→ WHAT YOU ARE ASKED TO DO:
On every line of the listing, check for "project"; copy the lines that have it.

→ PROVIDED MATERIAL:
────────────────────────────────────────
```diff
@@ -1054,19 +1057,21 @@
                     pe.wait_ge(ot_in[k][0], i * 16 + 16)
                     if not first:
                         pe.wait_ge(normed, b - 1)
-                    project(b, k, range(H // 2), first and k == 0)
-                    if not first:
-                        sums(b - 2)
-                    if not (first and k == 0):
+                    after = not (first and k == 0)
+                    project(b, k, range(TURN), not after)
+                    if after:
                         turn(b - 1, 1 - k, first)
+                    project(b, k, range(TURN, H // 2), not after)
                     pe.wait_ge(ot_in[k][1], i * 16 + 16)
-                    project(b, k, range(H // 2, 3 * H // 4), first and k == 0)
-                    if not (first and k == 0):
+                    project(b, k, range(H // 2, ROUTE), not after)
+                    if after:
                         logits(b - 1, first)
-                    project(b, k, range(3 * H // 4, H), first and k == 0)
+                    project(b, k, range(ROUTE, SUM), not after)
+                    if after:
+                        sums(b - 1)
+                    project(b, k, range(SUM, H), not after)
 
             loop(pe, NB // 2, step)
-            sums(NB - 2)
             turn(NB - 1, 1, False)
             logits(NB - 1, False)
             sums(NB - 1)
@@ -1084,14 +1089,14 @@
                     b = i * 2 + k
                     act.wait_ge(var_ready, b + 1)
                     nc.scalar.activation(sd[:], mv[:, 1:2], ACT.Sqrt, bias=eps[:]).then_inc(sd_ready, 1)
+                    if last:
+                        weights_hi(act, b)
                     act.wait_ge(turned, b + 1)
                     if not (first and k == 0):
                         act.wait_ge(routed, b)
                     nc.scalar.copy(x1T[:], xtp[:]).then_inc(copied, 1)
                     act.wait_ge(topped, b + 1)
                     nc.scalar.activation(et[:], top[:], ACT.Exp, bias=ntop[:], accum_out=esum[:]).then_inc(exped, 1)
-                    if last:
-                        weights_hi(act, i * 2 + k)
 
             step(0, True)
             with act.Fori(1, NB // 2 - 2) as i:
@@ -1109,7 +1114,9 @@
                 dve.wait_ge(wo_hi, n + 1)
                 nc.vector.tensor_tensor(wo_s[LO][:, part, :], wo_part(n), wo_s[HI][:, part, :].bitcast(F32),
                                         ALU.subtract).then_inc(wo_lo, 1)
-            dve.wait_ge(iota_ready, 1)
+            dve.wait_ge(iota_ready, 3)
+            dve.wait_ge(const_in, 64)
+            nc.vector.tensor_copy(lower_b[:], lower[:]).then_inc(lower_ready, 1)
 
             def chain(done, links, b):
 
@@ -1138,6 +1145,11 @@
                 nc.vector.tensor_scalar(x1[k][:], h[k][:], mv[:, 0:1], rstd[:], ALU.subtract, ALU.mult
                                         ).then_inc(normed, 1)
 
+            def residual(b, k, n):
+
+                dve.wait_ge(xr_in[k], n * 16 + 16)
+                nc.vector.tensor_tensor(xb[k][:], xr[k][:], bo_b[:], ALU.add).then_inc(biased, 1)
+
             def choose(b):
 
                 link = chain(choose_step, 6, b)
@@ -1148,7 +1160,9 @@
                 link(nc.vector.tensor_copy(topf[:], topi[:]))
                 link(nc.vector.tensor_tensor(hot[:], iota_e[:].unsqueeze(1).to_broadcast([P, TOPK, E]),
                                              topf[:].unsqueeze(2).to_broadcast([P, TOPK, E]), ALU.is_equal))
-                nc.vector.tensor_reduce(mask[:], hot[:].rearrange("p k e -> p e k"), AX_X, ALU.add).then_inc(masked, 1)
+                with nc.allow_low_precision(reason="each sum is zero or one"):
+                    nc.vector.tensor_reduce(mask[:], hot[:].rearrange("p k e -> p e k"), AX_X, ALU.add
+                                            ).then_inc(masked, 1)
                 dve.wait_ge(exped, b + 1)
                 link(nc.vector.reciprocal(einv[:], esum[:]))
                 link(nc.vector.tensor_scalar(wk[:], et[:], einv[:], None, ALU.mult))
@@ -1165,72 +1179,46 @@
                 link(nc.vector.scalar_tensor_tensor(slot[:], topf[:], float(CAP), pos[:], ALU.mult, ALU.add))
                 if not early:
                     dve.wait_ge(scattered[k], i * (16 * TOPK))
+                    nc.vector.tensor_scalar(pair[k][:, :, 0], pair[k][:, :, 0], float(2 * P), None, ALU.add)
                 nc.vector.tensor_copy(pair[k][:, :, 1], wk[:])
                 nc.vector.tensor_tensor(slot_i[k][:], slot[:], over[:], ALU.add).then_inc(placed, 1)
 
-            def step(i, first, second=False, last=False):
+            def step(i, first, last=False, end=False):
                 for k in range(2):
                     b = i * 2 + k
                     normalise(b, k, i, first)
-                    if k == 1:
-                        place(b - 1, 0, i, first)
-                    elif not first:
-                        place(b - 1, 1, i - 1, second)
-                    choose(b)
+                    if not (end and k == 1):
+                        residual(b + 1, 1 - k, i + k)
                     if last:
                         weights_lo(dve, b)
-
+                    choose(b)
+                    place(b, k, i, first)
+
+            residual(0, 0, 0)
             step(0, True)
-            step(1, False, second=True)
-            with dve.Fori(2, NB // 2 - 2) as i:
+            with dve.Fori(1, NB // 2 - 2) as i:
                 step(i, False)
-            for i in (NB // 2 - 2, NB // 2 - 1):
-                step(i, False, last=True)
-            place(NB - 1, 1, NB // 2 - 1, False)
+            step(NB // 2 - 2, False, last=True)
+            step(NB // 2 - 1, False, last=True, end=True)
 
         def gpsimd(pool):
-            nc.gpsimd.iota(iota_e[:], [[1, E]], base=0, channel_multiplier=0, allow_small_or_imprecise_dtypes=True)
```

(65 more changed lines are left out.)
────────────────────────────────────────
→ ANSWER BOX:
-                    project(b, k, range(H // 2), first and k == 0)
+                    project(b, k, range(TURN), not after)
+                    project(b, k, range(TURN, H // 2), not after)
-                    project(b, k, range(H // 2, 3 * H // 4), first and k == 0)
+                    project(b, k, range(H // 2, ROUTE), not after)
-                    project(b, k, range(3 * H // 4, H), first and k == 0)
+                    project(b, k, range(ROUTE, SUM), not after)
+                    project(b, k, range(SUM, H), not after)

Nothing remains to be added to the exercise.